Though I'm cheering for the Heat, mostly because of Shaq (how can you hate anyone who produces this and these?), I would also enjoy a Mavs win. They have been an entertaining team to watch throughout these playoffs. With that being said, I don't share Bill Simmons' doomsday scenario for the NBA if Miami wins. I don't think a Miami win would set the the league back. Most people can recognize that D-Wade is special, and very few players on the planet could do what he's doing. Saying that teams like G-State and New Jersey will mimic their gameplan is as unfounded as saying that, in light of the Pistons' success, teams are going to move away from the one or two superstar and supporting cast concept in favor of a collective group that emphasizes grittiness, physical play, and defense. The fact that players like VC, Jason Richardson, and Starbury have never led their teams to within a whiff of the championship should be enough to discourage the trend towards this style of play that Simmons thinks will happen if Miami wins. Frankly, any sensible person can see the problems with it. If Bill's scenario does happen, he has the owners to blame for continuing to employ clueless front office and coaching staffs.

Here are the keys to tonight's game:

• I called James Posey the key to winning Game 5 for the Heat, and while it turned out to be the D-Wade show that did the trick, I think he's going to have to step up big at some point tonight or Thursday (if it goes 7), especially if Haslem and Walker get in foul trouble once again.

• Dallas needs to stop biting on Dwayne Wade's pump-fake routine that keeps netting him easy points from the free throw line. They need to force him to actually take (and make) shots from beyond 15 feet.

• Shaq needs to hit at least 50% of his free throws.

• At least two of Dirk, Jason Terry, and Josh Howard need to be in the 25-30 point range.

• Miami can't count on getting the same calls as Sunday night, especially after the public outcry of the past couple of days so they need to find different ways of creating offense, whether it comes from Wade or someone else.

Based on the stat I heard on the radio yesterday - that since the 1979 Pirates won the World Series, home teams in the World Series, Stanley Cup, and NBA championship series are 18-0 in Game Sevens, I'm saying that the Heat have to close it out tonight.
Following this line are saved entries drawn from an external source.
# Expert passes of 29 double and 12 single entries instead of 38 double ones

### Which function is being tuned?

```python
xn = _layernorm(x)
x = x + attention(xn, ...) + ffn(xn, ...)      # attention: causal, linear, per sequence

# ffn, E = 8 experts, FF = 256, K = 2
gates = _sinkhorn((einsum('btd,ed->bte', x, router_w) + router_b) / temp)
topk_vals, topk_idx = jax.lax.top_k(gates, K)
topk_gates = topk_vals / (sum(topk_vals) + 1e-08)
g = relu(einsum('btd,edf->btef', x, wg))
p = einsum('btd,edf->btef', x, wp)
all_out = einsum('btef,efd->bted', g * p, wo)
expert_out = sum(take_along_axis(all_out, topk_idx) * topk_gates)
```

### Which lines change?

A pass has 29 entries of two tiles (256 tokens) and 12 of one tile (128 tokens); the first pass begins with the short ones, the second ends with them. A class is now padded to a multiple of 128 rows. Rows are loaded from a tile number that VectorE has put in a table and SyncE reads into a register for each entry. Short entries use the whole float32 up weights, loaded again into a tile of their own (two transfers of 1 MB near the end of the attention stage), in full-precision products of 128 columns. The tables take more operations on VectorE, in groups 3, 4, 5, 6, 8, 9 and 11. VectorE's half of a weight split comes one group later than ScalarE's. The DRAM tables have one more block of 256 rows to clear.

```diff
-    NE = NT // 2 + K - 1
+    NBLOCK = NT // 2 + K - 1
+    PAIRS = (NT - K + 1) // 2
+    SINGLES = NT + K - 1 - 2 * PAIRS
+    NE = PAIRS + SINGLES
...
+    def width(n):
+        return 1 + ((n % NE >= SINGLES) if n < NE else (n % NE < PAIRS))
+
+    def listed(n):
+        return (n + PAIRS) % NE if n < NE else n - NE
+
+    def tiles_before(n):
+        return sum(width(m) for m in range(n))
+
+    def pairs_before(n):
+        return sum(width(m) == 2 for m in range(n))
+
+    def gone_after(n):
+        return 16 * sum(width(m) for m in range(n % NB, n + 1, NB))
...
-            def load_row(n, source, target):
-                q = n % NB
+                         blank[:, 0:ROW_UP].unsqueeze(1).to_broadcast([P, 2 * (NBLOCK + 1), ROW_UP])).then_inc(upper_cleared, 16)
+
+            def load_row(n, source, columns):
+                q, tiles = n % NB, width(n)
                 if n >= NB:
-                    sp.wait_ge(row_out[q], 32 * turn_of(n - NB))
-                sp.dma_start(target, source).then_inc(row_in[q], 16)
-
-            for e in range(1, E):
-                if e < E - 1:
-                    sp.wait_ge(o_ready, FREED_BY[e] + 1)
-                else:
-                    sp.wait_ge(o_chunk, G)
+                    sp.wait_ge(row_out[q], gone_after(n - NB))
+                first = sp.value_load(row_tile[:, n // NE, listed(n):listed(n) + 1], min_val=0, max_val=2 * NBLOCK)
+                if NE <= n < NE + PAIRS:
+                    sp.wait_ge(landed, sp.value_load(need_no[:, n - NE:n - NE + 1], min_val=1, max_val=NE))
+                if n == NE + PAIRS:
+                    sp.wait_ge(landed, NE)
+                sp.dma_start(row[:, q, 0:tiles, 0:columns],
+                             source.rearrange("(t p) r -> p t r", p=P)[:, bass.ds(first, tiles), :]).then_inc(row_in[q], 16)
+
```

They can't let the Mavs get back in this thing, or they're not breaking the trend.

Since I predicted the Heat in 6 back at the start of the finals, I'll say they do it tonight. And while I picked Shaq for the MVP award, I don't think there's any doubt who will get it if Miami wins.

Enjoy the game, it should be a great one.
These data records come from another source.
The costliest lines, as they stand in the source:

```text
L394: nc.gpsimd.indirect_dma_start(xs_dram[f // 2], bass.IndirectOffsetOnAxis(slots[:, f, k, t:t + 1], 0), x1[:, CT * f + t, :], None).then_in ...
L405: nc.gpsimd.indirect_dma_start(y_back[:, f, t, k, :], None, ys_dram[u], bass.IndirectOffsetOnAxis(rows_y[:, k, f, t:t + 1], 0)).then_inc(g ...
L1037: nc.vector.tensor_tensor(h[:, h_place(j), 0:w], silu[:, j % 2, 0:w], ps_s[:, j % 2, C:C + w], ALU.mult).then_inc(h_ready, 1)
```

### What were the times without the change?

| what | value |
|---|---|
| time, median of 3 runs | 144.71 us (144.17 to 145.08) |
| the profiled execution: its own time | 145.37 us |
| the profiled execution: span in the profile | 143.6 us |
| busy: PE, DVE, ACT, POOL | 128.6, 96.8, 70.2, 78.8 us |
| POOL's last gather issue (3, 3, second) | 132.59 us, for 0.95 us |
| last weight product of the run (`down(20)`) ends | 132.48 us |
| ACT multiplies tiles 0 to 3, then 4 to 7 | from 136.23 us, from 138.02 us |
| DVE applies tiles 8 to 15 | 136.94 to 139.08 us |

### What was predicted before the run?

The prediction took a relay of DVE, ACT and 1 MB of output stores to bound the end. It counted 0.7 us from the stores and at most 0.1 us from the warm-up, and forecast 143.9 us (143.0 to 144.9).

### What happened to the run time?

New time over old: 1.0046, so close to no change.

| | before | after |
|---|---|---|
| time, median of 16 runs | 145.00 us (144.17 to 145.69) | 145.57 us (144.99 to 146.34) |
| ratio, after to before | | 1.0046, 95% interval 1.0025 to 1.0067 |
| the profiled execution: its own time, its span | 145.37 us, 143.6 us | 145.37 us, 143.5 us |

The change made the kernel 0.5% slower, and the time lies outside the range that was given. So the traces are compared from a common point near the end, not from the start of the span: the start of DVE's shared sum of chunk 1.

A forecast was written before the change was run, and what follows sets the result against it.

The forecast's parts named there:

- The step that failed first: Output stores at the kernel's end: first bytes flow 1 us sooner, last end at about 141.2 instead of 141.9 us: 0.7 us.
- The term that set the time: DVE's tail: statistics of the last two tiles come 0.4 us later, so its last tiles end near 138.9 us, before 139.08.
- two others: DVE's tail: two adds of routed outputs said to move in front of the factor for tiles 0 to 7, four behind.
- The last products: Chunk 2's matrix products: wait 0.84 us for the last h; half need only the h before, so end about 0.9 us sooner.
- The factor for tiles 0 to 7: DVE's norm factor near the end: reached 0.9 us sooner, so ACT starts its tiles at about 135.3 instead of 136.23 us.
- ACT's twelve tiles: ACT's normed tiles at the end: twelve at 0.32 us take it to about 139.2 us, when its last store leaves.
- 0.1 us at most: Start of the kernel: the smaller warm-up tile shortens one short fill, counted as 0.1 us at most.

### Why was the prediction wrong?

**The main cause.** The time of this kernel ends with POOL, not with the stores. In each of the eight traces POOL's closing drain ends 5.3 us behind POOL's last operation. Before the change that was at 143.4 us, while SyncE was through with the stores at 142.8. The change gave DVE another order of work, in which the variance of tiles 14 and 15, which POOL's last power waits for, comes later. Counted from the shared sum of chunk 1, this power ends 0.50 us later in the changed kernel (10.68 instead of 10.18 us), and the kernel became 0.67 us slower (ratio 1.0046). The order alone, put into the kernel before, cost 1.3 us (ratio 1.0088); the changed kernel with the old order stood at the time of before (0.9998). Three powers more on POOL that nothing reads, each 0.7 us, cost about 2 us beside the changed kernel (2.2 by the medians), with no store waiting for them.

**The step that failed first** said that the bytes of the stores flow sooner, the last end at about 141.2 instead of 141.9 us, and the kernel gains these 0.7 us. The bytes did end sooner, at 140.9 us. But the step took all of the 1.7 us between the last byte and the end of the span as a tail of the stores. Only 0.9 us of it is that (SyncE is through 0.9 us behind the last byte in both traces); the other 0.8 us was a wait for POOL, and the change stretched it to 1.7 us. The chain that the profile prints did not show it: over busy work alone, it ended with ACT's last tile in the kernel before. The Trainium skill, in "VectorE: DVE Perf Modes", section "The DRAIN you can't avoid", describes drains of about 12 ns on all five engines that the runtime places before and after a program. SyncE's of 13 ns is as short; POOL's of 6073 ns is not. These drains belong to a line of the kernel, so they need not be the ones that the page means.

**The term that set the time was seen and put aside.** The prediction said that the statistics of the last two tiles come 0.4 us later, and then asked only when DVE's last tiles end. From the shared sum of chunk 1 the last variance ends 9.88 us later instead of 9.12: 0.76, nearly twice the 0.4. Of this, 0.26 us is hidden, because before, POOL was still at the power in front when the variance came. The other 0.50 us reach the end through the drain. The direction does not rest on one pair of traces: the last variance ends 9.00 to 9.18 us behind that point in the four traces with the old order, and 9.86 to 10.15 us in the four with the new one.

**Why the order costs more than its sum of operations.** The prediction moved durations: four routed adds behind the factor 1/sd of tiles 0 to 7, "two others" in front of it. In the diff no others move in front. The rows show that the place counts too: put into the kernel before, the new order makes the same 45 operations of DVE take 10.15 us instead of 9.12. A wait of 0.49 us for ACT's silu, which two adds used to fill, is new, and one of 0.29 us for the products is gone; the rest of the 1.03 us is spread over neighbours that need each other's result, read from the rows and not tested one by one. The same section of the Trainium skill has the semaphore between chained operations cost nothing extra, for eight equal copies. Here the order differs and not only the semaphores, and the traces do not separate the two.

At 10:16 PM, Anonymous J.R. said...

Good call.

Amazing how much better this season's final (not "Finals") was without the boring Spurs and Pistons in the mix.

I actually watched the fourth quarters of more than two games this year.

Back-to-back nights with first time champions in subpar sports markets.

At 11:09 PM, Blogger Alex said...

Agreed on the much improved final. I really enjoyed the playoffs this year. The Spurs should be around for a while, but hopefully the Pistons will get eclipsed by some of the younger, more dynamic Eastern teams asap. I'd love to see some of the wide-open play we saw this season keep up in the coming years.